Editorial: In a stew

The Centre’s efforts to introduce reformist laws to reinvigorate the business ecosystem can often be stymied by the states through regressive legislation

The Editorial Board Published 16.11.21, 02:48 AM
Representational image.

Representational image. Shutterstock

Labour reform in India has always been a prickly subject and any attempt to amend legislation sparks outrage and resentment among one or the other group of stakeholders in the economy. When the Narendra Modi government crunched 29 Central laws into four labour codes last year, India Inc was ecstatic. The move ignited the hope that industry would finally break free from the decades-old straitjacket of recruitment laws and labour practices that are totally out of step with present-day realities. But the Centre’s efforts to introduce reformist laws to reinvigorate the business ecosystem can often be stymied by the states through regressive legislation. Earlier this month, Indian industry received a body- blow when the Haryana government issued a notification outlining plans to implement a tough, sons-of-the-soil policy in the private sector. From January 15 next year, 75 per cent of all jobs in the private sector with a gross salary threshold of Rs 30,000 will have to go to people domiciled in the state of Haryana. Industry has recoiled with horror and intends to vigorously challenge the most noxious elements of the notification.
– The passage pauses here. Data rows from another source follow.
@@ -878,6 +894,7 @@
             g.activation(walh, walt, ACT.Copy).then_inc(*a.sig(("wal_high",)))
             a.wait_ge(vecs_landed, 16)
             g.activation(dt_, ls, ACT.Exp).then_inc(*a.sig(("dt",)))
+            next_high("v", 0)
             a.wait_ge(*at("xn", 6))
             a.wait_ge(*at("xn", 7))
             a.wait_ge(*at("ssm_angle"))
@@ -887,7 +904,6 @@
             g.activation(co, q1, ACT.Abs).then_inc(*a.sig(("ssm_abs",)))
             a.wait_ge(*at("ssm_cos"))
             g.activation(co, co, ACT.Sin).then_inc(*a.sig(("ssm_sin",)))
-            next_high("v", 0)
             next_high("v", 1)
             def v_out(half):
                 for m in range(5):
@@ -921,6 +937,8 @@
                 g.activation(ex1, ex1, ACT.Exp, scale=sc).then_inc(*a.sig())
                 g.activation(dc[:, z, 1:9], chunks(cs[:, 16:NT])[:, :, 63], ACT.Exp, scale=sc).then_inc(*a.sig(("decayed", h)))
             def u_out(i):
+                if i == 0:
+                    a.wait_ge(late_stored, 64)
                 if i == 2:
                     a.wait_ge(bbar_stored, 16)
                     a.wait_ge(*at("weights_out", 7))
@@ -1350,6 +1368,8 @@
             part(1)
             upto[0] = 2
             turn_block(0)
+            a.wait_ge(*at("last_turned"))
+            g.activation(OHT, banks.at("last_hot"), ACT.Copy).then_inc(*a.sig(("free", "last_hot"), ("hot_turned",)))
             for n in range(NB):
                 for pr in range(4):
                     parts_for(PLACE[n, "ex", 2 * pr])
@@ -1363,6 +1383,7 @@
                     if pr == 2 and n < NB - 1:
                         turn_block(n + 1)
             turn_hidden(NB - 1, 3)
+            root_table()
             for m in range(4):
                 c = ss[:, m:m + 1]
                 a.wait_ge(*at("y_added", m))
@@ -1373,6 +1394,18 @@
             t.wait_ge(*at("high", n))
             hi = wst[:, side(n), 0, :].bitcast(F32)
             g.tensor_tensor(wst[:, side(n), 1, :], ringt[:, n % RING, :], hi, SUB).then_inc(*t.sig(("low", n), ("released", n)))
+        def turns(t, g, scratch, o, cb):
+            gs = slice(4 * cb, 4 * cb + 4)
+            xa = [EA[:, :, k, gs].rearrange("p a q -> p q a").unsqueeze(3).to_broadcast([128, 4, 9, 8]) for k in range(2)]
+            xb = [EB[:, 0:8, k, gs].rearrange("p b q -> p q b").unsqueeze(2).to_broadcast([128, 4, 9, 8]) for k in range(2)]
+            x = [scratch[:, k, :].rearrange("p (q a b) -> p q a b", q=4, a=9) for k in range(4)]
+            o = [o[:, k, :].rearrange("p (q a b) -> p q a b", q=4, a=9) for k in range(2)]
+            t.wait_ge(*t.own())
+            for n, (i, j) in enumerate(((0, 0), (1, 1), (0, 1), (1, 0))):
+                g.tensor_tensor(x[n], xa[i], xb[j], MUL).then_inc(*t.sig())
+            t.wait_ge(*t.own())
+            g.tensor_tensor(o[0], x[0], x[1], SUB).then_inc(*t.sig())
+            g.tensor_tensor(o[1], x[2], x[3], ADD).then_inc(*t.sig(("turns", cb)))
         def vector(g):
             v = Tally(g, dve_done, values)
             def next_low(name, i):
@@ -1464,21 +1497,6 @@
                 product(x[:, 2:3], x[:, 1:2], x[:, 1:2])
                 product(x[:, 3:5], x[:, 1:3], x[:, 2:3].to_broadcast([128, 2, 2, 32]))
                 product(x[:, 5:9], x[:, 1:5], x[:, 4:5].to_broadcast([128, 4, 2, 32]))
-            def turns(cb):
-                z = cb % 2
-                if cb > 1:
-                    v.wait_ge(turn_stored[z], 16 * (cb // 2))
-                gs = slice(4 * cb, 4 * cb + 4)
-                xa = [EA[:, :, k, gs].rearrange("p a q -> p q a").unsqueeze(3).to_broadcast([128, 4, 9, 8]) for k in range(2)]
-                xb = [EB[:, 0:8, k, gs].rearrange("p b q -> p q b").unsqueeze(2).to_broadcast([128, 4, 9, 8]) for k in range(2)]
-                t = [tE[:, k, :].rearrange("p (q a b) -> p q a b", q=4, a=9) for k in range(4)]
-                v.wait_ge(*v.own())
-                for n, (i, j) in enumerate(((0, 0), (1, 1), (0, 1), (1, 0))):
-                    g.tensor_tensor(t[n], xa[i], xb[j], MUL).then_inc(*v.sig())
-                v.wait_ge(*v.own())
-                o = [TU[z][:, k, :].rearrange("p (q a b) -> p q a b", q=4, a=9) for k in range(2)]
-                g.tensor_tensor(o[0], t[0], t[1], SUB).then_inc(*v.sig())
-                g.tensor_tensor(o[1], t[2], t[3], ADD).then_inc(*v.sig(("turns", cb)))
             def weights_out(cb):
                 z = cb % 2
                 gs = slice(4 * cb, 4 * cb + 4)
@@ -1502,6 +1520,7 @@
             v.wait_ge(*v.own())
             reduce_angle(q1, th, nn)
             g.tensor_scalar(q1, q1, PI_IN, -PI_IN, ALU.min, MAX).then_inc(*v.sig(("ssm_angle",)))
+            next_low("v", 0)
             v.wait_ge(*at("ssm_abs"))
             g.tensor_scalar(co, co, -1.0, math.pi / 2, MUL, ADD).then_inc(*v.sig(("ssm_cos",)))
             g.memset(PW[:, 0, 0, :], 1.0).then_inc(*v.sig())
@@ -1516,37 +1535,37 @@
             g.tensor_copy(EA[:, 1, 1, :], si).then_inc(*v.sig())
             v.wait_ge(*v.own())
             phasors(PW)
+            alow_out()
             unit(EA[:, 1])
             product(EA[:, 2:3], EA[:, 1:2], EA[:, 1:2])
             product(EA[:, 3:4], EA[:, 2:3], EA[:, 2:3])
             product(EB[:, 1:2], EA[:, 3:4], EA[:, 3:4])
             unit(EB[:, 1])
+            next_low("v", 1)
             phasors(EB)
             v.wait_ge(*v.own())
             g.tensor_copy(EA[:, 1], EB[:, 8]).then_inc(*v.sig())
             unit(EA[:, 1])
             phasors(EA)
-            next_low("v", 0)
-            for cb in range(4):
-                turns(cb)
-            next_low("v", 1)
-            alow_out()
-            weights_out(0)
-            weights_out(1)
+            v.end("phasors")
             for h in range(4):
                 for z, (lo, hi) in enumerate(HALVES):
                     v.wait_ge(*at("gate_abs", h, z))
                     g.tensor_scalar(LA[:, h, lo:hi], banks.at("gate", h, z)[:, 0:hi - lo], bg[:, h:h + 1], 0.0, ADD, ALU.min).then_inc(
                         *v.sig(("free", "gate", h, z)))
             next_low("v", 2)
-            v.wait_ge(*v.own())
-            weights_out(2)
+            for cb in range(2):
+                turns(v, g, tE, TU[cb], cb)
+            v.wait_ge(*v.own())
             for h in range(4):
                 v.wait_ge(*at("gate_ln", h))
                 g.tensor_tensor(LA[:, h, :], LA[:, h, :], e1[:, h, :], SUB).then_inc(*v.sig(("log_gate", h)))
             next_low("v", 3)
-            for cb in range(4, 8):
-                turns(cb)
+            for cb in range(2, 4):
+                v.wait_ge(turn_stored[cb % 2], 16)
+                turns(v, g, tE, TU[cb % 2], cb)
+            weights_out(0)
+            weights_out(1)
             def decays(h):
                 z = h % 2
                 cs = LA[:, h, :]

Trouble had been brewing for some time after the Haryana State Employment of Local Candidates Act received the governor’s assent in late February. The Haryana legislation is modelled on the one passed by the Andhra Pradesh government in 2019 but contains a few more draconian provisions. Unlike Andhra Pradesh, Haryana has opted to go ahead and notify a date from when the provisions will come into effect. Industry has been granted very little wiggle room to plead for exclusion from the provisions and violations will attract stiff penalties. The new law will impact construction, real estate, small and medium businesses, and factories the hardest. Automobile component makers will face the heat since they have a very large pool of migrant workers. Large business houses and multinationals could look to house their new projects in other states even as they scale back production in their factories in Haryana. There could be one saving grace: the Manohar Lal Khattar government relaxed its domiciliary rules earlier this year by trimming the residency requirement to five years from the earlier 15. Mr Khattar had insisted that this relaxation would apply only to private-sector jobs. The worry is that there is no mention of this in the November 6 notification, indicating that politics may have torpedoed the principle.